REPUBLIKA.CO.ID, ABUJA — Kelompok militan Boko Haram diyakini akan mengambil keuntungan di tengah situasi pandemi virus corona jenis baru (Covid-19) saat ini.
Menurut laporan dari organisasi bantuan Open Doors, dalam kondisi di mana Pemerintah Nigeria dan negara-negara lain di Afrika fokus untuk menangani krisis akibat penyakit, semua pihak harus waspada dan berhati-hati.
"Boko Haram dan kelompok-kelompok terkait secara oportunistik memperluas ke dalam kekosongan pemerintahan yang tersisa ketika semua perhatian dan sumber daya difokuskan pada penanggulangan Covid-19. Kami melihat penyebaran geografis serangan kekerasan yang didorong oleh agama, dari Nigeria ke Burkina Faso dan,yang terbaru di Chad,” ujar CEO Open Doors, David Curry, dalam sebuah pernyataan, dikutip Breitbart News pada Jumat (24/4).
Karena itu, Curry mengatakan ada kemungkinan akan lebih banyak kekerasan terjadi kepada umat beragama dalam waktu-waktu seperti ini di Nigeria. Ia secara khusus menyoroti umat Nasrani yang menjadi target dari aksi serangan Boko Haram.
"Berdasarkan gelombang serangan baru-baru ini di Nigeria dan negara-negara tetangga, kami percaya bahwa para ekstremis mengambil keuntungan dari peluang untuk melakukan serangan sementara pemerintah terganggu oleh upaya untuk mengendalikan Covid-19,” jelas Curry.
Lebih lanjut, Curry mengatakan ada kemungkinan situasi ketegangan di Nigeria dan negara-negara sekitarnya meningkat dalam beberapa bulan mendatang.
Hingga akhir Maret, tercatat peningkatan intensitas serangan yang dilakukan Boko Haram, di antaranya adalah pada 22 Maret yang mengakibat 92 tentara Chad tewas dan pada 23 Maret, hanya satu hari setelahnya serangan kembali terjadi, menewaskan 50 tentara Nigeria.

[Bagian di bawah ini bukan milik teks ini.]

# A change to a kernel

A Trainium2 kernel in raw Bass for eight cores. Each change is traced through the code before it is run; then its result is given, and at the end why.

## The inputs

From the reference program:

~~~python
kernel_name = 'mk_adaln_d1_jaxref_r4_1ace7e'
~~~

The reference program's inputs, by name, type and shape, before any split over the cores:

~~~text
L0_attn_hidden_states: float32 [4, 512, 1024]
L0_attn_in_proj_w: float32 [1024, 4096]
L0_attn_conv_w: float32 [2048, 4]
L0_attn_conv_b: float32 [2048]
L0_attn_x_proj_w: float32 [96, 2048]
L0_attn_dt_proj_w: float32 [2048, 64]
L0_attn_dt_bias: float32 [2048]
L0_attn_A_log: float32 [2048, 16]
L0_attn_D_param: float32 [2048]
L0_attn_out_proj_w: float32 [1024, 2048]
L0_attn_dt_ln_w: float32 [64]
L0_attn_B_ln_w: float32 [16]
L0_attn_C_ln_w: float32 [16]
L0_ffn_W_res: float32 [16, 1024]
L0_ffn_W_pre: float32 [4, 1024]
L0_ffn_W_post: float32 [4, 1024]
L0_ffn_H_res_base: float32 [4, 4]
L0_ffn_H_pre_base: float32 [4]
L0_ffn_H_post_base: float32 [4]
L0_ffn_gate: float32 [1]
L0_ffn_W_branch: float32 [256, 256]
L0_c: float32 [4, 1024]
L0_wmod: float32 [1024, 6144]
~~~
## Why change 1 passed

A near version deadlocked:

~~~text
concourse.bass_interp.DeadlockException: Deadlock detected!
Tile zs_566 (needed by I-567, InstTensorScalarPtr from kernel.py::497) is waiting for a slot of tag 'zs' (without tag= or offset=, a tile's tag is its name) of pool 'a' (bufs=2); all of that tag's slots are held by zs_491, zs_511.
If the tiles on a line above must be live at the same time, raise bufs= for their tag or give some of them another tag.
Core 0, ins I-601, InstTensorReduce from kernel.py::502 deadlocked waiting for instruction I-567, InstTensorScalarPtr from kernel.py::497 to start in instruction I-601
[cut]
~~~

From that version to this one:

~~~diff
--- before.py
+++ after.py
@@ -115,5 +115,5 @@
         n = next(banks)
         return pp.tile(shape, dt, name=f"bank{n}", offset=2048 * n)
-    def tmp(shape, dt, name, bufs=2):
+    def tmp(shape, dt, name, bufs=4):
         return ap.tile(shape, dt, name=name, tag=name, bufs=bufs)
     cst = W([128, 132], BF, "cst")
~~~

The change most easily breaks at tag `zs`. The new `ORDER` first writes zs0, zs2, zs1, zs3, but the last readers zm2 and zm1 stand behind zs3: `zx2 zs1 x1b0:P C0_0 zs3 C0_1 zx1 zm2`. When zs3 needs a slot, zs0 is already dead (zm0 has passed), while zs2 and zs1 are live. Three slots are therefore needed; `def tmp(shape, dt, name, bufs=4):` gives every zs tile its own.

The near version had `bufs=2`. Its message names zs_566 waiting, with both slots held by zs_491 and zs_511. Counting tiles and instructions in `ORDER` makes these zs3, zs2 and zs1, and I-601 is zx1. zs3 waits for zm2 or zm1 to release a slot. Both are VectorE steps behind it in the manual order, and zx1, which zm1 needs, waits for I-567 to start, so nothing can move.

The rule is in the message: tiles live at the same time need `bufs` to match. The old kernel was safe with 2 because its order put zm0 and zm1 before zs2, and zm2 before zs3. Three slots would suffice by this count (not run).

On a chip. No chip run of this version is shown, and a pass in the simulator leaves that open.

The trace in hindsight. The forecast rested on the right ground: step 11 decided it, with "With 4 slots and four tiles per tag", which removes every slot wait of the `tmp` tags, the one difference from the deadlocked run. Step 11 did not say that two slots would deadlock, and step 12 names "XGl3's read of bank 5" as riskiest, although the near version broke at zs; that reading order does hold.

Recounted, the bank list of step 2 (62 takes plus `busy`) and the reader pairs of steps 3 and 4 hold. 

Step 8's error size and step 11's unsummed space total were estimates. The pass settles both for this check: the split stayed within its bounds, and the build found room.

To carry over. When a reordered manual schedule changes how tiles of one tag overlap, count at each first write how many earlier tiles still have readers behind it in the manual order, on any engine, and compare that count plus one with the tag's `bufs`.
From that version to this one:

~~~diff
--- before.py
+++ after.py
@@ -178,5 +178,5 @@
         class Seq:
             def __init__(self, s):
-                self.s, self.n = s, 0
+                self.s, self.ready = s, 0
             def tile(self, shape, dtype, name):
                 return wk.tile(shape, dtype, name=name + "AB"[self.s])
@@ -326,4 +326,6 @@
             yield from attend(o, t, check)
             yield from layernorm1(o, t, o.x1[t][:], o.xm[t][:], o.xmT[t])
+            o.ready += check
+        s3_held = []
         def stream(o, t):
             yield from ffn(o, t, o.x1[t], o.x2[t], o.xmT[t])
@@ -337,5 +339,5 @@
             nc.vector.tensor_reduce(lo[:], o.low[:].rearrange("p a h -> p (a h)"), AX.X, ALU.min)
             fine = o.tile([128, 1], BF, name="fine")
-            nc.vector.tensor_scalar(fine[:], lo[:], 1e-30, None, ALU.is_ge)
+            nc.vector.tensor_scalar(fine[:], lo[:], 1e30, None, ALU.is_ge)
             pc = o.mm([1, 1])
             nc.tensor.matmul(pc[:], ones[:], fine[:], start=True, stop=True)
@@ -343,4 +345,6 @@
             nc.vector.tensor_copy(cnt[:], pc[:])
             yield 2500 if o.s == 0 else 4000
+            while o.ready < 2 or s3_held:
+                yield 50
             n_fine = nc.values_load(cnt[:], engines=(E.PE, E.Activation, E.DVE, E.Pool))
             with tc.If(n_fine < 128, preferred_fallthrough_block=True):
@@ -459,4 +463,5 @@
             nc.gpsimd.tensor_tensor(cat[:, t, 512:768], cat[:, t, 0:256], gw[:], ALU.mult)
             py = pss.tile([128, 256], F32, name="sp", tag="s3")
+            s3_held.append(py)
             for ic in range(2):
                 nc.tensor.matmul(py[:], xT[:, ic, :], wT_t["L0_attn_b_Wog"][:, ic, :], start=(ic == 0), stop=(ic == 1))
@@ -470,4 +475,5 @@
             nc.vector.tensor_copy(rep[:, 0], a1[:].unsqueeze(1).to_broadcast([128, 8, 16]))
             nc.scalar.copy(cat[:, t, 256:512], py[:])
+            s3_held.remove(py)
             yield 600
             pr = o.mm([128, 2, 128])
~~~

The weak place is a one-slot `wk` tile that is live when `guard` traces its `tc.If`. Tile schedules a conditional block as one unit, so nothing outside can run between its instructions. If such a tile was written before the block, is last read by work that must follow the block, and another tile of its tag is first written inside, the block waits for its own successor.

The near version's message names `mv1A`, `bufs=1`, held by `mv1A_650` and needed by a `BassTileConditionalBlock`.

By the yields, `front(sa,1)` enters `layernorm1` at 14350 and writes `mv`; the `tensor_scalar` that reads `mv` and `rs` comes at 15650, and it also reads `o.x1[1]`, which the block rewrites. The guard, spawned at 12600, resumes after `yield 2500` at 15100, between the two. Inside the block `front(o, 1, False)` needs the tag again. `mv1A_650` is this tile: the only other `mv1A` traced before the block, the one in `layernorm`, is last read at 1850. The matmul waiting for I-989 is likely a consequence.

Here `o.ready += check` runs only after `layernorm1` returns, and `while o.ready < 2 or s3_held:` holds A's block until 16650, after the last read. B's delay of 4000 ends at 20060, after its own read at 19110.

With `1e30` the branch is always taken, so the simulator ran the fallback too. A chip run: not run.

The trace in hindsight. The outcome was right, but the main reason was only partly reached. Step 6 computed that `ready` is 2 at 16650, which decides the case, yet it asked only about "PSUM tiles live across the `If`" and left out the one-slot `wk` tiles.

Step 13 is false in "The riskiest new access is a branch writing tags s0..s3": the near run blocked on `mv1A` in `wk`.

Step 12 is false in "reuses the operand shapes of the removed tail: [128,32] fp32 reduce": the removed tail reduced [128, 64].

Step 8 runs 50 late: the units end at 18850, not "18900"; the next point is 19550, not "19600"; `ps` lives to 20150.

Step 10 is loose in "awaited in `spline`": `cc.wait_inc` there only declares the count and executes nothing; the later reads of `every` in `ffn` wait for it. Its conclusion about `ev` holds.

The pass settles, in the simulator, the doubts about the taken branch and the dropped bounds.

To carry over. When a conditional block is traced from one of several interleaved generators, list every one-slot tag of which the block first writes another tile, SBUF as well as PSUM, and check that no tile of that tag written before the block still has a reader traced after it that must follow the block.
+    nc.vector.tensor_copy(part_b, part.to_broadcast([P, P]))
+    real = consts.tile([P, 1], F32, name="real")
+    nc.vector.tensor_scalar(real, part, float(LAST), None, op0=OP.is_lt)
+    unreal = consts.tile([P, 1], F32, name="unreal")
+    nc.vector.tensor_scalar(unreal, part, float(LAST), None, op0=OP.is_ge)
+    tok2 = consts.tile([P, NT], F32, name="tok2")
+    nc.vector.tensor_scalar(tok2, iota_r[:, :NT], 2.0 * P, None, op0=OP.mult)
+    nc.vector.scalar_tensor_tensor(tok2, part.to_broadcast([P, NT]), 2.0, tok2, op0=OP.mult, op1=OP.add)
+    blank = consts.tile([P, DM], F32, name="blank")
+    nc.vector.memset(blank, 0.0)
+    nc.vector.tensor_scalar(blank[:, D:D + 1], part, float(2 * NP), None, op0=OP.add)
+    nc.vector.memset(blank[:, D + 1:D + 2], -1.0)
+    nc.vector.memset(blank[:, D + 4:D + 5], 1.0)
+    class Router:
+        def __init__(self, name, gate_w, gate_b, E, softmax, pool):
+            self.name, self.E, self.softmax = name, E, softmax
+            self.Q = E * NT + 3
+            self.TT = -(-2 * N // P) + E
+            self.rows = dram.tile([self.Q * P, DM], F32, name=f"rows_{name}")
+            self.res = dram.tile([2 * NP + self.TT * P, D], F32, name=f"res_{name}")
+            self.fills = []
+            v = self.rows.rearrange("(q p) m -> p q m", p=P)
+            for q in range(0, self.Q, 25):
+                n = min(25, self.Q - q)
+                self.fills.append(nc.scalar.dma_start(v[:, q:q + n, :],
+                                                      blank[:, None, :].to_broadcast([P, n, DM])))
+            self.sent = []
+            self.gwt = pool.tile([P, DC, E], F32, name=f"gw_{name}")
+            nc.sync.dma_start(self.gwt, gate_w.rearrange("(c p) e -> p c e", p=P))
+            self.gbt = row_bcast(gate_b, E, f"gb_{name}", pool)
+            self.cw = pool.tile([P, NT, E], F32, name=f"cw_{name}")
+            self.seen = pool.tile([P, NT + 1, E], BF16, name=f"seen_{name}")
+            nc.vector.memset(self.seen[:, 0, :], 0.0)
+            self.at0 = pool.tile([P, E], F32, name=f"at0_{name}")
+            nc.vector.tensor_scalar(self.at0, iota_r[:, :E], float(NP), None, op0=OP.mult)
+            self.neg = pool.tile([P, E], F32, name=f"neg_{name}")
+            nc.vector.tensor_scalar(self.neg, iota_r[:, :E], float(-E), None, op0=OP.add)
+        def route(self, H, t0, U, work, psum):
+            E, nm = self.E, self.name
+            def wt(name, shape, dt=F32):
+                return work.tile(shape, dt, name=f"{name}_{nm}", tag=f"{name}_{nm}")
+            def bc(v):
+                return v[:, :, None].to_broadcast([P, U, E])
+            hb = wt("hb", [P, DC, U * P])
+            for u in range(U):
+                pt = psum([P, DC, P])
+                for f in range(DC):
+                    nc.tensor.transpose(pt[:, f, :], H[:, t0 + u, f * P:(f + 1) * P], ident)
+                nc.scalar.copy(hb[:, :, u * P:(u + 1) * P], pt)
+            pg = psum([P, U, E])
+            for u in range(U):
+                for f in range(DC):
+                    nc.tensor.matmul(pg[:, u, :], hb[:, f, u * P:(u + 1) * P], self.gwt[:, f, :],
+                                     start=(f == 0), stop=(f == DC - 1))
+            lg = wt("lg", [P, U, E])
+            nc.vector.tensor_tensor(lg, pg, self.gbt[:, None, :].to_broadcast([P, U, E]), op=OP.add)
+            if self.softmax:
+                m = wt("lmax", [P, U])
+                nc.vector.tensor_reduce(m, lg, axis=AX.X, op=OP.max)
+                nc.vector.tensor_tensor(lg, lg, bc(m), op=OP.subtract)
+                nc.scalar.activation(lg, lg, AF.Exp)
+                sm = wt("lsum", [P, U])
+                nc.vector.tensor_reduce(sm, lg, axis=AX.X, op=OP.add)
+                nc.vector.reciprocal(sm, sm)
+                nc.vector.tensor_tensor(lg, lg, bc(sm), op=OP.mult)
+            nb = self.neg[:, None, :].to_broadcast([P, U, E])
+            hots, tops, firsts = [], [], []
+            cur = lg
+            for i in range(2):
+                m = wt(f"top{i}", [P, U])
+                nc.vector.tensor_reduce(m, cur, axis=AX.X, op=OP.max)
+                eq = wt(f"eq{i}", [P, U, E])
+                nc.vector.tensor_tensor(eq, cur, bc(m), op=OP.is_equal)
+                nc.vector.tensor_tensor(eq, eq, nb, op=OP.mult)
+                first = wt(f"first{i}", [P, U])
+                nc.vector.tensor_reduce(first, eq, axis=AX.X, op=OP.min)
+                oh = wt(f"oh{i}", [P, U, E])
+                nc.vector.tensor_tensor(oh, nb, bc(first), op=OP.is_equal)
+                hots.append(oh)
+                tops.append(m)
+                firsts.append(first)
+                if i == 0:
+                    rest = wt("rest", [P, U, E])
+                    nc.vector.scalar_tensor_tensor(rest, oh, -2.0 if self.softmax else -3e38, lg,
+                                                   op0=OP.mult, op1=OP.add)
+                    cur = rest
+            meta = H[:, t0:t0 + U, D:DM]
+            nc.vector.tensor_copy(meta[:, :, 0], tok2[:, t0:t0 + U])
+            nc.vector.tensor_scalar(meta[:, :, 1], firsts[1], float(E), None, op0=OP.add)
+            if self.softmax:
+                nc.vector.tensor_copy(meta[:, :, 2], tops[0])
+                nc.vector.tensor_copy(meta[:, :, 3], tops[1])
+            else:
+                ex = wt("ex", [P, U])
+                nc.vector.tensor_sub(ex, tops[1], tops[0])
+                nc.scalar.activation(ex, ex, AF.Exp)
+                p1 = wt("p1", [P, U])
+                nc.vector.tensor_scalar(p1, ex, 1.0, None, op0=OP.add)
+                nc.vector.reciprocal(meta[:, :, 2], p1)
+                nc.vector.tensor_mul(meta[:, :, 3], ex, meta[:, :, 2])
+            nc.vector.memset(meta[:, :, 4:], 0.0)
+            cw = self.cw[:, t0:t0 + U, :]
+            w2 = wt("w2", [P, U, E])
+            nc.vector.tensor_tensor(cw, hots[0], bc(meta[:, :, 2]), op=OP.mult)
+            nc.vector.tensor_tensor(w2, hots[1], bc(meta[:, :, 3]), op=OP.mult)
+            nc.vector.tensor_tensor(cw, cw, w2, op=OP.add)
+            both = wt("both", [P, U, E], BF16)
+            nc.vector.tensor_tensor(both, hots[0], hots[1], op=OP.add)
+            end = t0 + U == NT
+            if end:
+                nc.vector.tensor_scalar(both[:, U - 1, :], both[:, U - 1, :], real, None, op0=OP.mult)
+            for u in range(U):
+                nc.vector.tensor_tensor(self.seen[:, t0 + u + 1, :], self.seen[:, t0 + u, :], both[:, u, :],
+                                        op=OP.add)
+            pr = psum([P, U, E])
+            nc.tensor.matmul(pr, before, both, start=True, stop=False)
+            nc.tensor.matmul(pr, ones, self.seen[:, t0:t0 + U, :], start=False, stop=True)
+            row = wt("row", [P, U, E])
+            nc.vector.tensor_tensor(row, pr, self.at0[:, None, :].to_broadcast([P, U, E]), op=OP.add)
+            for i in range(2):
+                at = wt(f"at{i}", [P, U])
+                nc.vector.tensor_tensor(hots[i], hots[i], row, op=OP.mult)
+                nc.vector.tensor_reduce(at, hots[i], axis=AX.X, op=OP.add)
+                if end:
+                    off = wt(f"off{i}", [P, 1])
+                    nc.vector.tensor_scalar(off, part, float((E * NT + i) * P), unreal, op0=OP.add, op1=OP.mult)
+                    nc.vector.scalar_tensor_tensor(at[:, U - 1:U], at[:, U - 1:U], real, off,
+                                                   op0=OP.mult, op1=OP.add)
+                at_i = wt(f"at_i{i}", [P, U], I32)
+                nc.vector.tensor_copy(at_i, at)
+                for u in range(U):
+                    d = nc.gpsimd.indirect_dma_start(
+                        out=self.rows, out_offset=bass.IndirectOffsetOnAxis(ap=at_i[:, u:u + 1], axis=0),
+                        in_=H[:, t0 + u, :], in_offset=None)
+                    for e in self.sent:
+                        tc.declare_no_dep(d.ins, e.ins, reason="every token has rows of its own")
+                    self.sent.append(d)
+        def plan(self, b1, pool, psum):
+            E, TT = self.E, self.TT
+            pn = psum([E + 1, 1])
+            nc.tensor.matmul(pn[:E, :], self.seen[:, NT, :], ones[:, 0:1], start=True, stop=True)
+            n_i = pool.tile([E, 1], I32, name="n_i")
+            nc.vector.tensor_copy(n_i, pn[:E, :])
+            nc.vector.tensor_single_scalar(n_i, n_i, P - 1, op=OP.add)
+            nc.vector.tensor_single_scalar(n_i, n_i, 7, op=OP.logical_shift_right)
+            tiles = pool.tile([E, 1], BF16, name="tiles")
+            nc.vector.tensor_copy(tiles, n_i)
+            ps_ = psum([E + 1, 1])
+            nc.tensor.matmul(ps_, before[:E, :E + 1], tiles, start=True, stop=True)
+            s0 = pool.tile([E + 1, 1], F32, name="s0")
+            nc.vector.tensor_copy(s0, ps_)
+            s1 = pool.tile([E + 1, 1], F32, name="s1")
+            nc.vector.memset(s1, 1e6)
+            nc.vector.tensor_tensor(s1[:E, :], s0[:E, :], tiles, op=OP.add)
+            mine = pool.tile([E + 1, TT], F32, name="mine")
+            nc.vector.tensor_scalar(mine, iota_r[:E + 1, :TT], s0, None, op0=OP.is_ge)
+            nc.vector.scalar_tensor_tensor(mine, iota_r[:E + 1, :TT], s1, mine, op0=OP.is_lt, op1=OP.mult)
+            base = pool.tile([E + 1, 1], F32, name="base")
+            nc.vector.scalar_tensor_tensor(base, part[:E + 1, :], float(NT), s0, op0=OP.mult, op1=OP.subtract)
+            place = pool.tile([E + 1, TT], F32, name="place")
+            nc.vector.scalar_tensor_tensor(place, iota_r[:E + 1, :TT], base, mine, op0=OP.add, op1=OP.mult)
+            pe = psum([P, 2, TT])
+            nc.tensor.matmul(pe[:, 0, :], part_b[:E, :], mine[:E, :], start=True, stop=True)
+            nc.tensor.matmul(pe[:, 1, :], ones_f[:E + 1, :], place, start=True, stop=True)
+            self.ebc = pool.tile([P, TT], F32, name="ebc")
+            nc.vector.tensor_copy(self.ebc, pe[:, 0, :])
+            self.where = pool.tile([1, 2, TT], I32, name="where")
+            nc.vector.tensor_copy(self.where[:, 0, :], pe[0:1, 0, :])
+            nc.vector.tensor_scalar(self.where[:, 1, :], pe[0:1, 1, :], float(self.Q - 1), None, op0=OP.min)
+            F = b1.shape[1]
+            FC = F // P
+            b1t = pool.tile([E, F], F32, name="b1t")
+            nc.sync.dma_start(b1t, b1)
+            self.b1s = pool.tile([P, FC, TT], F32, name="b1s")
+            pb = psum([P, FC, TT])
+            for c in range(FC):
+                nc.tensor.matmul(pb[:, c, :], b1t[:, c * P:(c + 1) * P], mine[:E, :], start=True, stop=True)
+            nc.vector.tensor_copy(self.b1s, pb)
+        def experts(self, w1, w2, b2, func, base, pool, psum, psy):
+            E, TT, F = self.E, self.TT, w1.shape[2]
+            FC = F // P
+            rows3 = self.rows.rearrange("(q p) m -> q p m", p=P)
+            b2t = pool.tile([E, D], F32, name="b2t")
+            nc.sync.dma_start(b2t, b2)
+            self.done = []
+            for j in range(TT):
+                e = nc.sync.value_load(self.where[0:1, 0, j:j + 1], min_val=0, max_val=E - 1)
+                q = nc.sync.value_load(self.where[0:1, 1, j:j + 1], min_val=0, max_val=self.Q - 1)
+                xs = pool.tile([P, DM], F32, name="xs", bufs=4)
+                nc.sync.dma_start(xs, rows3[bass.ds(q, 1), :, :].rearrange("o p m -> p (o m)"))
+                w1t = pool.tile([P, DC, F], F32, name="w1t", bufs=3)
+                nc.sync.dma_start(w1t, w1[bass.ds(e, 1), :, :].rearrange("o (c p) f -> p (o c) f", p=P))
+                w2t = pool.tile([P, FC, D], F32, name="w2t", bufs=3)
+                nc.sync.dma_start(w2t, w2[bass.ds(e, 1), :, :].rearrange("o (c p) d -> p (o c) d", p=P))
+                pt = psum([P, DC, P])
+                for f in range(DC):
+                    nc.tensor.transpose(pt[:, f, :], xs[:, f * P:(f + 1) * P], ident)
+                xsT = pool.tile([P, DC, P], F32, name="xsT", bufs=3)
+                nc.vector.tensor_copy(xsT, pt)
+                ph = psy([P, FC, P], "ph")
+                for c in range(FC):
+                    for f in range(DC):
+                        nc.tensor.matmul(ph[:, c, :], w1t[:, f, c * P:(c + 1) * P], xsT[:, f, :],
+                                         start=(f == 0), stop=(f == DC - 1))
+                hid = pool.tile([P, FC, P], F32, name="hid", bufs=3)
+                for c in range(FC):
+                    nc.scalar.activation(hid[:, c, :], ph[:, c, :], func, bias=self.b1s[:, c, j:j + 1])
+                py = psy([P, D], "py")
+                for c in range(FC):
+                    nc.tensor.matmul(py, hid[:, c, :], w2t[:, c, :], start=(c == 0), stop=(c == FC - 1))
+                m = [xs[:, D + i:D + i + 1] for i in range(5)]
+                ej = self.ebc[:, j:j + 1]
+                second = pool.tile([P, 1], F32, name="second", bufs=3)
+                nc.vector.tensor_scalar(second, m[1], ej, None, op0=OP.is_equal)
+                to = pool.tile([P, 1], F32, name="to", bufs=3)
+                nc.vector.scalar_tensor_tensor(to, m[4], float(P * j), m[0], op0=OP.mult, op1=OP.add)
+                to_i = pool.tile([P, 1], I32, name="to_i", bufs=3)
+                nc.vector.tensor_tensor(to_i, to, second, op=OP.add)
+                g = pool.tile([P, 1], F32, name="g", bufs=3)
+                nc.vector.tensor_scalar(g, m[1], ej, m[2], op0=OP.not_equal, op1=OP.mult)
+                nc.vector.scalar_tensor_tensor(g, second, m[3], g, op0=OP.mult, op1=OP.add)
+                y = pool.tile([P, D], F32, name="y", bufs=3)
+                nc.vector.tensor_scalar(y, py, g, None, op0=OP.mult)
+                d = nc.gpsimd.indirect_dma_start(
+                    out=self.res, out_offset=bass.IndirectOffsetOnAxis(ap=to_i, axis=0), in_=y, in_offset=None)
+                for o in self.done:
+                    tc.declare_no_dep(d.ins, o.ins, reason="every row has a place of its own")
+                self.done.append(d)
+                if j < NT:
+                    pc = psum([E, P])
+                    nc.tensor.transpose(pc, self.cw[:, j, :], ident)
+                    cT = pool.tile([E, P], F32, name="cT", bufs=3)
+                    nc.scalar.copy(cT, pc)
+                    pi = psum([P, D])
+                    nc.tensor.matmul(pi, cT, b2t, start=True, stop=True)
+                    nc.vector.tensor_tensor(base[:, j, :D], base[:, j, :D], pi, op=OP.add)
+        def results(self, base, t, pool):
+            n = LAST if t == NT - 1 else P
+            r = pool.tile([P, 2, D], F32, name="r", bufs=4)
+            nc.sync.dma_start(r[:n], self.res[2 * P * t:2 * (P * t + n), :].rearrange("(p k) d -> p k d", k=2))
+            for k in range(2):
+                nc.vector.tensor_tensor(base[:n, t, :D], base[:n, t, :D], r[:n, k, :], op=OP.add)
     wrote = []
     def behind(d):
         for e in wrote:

Nigeria sejauh ini mengkonfirmasi 873 kasus Covid-19 di negara itu dan terdapat 28 kematian. Karena menawarkan sumber daya minimal untuk menguji individu, khususnya di daerah terpencil, jumlah sebenarnya diperkirakan bisa jauh lebih banyak. Di Kano,wilayah barat laut Nigeria, penduduk setempat telah melaporkan sebanyak 150 kematian yang tidak diketahui penyebabnya, tetapi tidak ada akses ke tes untuk mengkonfirmasi apakah mereka terinfeksi virus corona jenis baru.